7.08 On any question proposed for consideration at a meeting of the members of the Corporation or of the board, and whether or not a show of hands has been taken, the chairman may require, or any person entitled to vote on the question may demand, a poll thereon. A poll so required or demanded shall be taken in such manner as the chairman shall direct. A requirement or demand for a poll may be withdrawn at any time prior to the taking of the poll. Upon a poll, each member of the Corporation present shall be entitled to one vote.

7.09 The chairman of a meeting of the members of the Corporation or of the board may, with the consent of the meeting and subject to such conditions as the meeting decide, adjourn the meeting from time to time.
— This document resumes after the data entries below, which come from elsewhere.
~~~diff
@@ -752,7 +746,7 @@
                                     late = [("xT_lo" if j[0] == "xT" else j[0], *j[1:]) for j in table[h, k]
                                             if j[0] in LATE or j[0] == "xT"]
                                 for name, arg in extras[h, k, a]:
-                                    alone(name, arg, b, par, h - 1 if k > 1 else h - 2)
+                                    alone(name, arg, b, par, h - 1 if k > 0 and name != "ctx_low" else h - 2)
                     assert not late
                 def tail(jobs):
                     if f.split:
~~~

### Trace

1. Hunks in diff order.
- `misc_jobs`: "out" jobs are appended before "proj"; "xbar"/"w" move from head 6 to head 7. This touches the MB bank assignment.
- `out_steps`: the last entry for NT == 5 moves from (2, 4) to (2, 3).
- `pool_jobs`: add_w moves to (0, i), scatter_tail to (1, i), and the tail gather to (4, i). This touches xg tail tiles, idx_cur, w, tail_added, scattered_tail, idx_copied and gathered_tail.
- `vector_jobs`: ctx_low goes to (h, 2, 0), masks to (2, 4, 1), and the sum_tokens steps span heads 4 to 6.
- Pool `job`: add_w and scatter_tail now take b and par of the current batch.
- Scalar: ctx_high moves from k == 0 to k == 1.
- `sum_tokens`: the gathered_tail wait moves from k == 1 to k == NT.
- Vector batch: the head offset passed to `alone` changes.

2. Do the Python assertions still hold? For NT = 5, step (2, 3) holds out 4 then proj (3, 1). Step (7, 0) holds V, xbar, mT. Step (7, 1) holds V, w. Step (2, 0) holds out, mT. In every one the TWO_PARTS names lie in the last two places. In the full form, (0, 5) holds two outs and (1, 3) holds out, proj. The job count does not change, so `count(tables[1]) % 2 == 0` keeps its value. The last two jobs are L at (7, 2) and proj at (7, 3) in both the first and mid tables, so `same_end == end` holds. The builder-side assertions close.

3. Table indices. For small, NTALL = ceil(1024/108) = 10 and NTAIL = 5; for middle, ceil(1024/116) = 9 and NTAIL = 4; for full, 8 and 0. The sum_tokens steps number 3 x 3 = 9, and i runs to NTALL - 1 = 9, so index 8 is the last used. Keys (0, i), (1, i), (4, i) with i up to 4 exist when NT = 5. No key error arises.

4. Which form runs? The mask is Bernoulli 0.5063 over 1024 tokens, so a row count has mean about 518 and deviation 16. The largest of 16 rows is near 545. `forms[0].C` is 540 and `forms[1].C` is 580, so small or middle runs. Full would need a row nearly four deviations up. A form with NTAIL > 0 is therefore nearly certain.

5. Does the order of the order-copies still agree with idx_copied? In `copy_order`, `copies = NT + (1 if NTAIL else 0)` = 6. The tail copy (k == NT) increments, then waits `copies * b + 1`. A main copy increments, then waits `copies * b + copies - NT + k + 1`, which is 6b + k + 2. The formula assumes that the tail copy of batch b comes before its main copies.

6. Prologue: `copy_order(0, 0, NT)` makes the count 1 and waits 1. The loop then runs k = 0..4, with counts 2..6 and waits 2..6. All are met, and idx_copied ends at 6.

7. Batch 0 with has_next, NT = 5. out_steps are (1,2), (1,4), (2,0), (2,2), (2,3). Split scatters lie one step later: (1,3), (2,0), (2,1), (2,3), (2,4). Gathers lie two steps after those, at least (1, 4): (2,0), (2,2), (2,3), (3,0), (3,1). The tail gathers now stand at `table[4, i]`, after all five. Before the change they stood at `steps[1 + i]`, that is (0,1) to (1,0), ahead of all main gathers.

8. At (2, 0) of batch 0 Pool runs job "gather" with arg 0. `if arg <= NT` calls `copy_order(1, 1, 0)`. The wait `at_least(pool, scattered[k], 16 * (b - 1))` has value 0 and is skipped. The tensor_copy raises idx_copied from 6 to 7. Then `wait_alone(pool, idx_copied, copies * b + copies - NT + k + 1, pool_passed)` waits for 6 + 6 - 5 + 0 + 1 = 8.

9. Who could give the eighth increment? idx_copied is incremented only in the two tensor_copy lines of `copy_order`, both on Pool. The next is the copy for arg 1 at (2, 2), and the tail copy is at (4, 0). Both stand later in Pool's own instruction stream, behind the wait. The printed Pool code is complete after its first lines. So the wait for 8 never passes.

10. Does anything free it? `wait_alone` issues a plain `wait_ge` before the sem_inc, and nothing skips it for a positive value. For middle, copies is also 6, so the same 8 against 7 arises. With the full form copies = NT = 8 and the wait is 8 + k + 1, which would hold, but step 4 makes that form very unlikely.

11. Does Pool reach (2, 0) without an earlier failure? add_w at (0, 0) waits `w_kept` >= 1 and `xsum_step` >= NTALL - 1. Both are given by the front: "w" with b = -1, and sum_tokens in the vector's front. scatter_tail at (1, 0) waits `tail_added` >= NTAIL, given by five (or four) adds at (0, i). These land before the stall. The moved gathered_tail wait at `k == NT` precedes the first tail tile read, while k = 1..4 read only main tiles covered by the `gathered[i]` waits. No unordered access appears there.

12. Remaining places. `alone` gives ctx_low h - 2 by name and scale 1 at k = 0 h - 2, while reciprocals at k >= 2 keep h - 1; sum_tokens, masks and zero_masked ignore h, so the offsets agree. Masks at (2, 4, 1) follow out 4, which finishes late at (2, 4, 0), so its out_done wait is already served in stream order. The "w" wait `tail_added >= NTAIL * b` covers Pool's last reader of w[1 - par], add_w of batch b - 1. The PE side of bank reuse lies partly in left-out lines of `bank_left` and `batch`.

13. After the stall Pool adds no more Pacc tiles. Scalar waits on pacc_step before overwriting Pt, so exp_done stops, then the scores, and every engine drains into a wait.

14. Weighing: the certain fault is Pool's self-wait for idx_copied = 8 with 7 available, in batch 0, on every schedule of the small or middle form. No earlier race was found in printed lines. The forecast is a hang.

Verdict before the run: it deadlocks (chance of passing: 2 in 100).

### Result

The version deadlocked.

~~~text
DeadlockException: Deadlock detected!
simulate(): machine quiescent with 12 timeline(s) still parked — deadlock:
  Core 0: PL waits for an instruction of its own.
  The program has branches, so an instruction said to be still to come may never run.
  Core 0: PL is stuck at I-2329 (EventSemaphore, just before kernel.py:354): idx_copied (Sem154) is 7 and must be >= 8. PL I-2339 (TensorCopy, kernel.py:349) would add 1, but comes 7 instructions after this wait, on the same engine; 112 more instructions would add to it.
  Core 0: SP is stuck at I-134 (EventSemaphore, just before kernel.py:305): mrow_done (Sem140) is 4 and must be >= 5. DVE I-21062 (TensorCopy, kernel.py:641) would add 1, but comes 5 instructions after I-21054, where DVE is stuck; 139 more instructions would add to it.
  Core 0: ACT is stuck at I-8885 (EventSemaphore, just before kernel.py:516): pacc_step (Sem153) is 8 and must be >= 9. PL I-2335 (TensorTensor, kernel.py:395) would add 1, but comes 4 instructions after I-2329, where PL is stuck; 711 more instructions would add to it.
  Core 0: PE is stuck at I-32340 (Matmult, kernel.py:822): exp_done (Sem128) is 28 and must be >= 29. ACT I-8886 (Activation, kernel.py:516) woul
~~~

7.10 Action in Writing by the Corporation

In lieu of confirmation or passage respectively at a general meeting of the Corporation duly called, constituted and held for the purpose of considering same, (a) any by-law or resolution passed by the board may be confirmed or (b) any resolution may be consented to, in accordance with the Act, by the signature of all of the members of the Corporation. Any resolution may be consented to by the signatures of all of the members of the Corporation who would be entitled to vote at a meeting duly called, constituted and held for the purpose of considering such resolution.

 

SECTION EIGHT

NOTICES

8.01 Any notice (which term includes any communication or document) to be given, sent, delivered or served pursuant to the Act, the articles, the by-laws or otherwise to the Corporation, the directors, the officers or the auditors shall be sufficiently given if it is delivered personally to the person to whom it is to be given or if delivered to his recorded address or if mailed to him at his recorded address by prepaid air or ordinary mail or if sent to him at his recorded address by any means of prepaid transmitted or recorded communication. A notice so delivered shall be deemed to have been given when it is delivered personally or at the recorded address as aforesaid; a notice so mailed shall be deemed to have been given when deposited in a post office or public letter box; and a notice sent by any means of transmitted or recorded communication shall be deemed to have been given when dispatched or delivered to the appropriate communication company or agency or representative for dispatch. The secretary may change or cause to be changed the recorded address of any director, any officer or the auditor in accordance with any information believed by him to be reliable.

8.02 Computation of time in computing the date when notice must be given under any provision requiring a specified number of days' notice of any meeting or other event, the date of giving the notice shall be excluded and the date of the meeting or other event shall be included.

8.03 The accidental omission to give any notice to any member of the Corporation director, officer, auditor or the committee of the board, the non-receipt of any notice by any such person or any error in any notice not affecting the substance thereof shall not invalidate any action taken at any meeting held pursuant to such notice or otherwise founded thereon.

 

SECTION NINE

EFFECTIVE DATE

9.01 Effective Date

This by-law shall come into force when passed by the Board.

 

PASSED by the Board this 12th day of December, 1976.